Return each line of the records below that contains the word "unchanged".

[Entries taken from a collection]
···

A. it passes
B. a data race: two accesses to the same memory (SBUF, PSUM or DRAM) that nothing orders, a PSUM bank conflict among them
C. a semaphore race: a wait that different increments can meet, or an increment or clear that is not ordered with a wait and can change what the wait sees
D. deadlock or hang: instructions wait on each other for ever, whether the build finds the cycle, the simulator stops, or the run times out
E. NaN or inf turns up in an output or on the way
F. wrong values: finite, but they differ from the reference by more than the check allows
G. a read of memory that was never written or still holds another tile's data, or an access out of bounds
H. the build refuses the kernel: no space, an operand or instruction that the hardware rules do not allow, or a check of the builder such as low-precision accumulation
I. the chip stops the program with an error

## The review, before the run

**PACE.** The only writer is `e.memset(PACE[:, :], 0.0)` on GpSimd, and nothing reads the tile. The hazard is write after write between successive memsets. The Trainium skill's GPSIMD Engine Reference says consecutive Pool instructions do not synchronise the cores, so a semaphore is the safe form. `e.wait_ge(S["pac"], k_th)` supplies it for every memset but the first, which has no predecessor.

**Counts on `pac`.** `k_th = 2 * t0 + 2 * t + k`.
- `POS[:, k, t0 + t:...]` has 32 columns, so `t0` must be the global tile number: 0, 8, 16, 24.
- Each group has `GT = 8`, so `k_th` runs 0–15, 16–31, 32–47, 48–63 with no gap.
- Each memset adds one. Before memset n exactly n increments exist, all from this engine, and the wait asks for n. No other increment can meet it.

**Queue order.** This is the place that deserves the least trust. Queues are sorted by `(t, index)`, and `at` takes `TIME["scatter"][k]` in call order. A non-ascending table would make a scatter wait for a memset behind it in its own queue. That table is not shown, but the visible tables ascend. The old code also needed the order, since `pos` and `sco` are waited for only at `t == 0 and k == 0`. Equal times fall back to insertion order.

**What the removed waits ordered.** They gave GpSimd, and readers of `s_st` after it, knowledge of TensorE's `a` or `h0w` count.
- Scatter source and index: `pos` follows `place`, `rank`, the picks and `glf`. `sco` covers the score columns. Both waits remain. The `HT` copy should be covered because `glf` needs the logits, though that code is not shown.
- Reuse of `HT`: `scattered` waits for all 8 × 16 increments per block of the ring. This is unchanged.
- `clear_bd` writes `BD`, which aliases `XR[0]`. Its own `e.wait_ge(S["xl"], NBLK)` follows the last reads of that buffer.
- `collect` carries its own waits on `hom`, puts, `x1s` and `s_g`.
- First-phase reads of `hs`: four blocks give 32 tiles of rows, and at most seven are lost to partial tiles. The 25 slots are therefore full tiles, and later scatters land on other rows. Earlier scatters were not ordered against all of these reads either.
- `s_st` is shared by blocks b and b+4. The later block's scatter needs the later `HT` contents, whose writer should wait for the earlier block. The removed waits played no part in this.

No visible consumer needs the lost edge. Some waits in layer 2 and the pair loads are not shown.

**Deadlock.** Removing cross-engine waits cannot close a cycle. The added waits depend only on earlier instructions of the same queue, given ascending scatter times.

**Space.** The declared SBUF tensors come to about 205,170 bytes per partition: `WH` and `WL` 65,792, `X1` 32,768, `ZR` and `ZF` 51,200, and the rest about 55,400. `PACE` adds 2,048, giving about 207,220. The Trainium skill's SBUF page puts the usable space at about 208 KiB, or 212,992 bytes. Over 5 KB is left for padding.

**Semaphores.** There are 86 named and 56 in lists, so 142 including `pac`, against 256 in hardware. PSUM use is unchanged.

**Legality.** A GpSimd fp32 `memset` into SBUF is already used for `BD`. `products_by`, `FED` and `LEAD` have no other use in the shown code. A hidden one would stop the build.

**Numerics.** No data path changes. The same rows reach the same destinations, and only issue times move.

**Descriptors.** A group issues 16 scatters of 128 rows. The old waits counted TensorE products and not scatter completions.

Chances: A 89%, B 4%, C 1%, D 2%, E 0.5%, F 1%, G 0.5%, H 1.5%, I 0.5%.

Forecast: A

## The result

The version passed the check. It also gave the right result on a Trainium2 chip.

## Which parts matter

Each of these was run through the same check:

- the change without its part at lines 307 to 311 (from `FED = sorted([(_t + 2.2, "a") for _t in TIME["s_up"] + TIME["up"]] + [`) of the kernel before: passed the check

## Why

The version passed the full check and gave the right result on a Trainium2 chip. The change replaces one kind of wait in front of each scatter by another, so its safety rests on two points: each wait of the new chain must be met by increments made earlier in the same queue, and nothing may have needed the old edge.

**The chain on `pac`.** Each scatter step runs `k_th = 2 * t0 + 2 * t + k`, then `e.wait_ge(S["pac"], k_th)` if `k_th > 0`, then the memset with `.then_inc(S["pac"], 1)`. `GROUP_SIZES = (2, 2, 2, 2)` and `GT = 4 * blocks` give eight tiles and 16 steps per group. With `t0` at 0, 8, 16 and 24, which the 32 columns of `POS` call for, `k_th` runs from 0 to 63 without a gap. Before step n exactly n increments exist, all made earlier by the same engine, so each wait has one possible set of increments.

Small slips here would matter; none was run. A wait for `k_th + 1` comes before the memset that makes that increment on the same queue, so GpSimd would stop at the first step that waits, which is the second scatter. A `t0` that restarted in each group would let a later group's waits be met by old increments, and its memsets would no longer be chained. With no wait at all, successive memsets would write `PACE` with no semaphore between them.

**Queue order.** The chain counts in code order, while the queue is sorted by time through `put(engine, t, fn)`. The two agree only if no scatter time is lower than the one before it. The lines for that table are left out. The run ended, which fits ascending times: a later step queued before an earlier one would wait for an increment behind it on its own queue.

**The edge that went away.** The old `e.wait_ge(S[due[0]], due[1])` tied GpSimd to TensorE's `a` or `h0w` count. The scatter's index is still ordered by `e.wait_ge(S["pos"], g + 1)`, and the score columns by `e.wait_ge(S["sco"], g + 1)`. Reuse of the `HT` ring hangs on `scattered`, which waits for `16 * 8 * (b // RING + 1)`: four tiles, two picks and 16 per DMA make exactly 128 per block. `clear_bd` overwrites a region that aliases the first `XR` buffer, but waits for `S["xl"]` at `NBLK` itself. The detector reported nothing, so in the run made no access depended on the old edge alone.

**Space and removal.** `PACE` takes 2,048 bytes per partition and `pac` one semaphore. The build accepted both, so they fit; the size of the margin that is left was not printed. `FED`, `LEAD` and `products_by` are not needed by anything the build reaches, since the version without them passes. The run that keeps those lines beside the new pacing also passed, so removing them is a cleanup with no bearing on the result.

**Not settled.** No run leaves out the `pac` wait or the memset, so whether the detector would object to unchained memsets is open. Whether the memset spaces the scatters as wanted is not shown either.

···

▶ **Output of the task**
- Reuse of `HT`: `scattered` waits for all 8 × 16 increments per block of the ring. This is unchanged.
**Semaphores.** There are 86 named and 56 in lists, so 142 including `pac`, against 256 in hardware. PSUM use is unchanged.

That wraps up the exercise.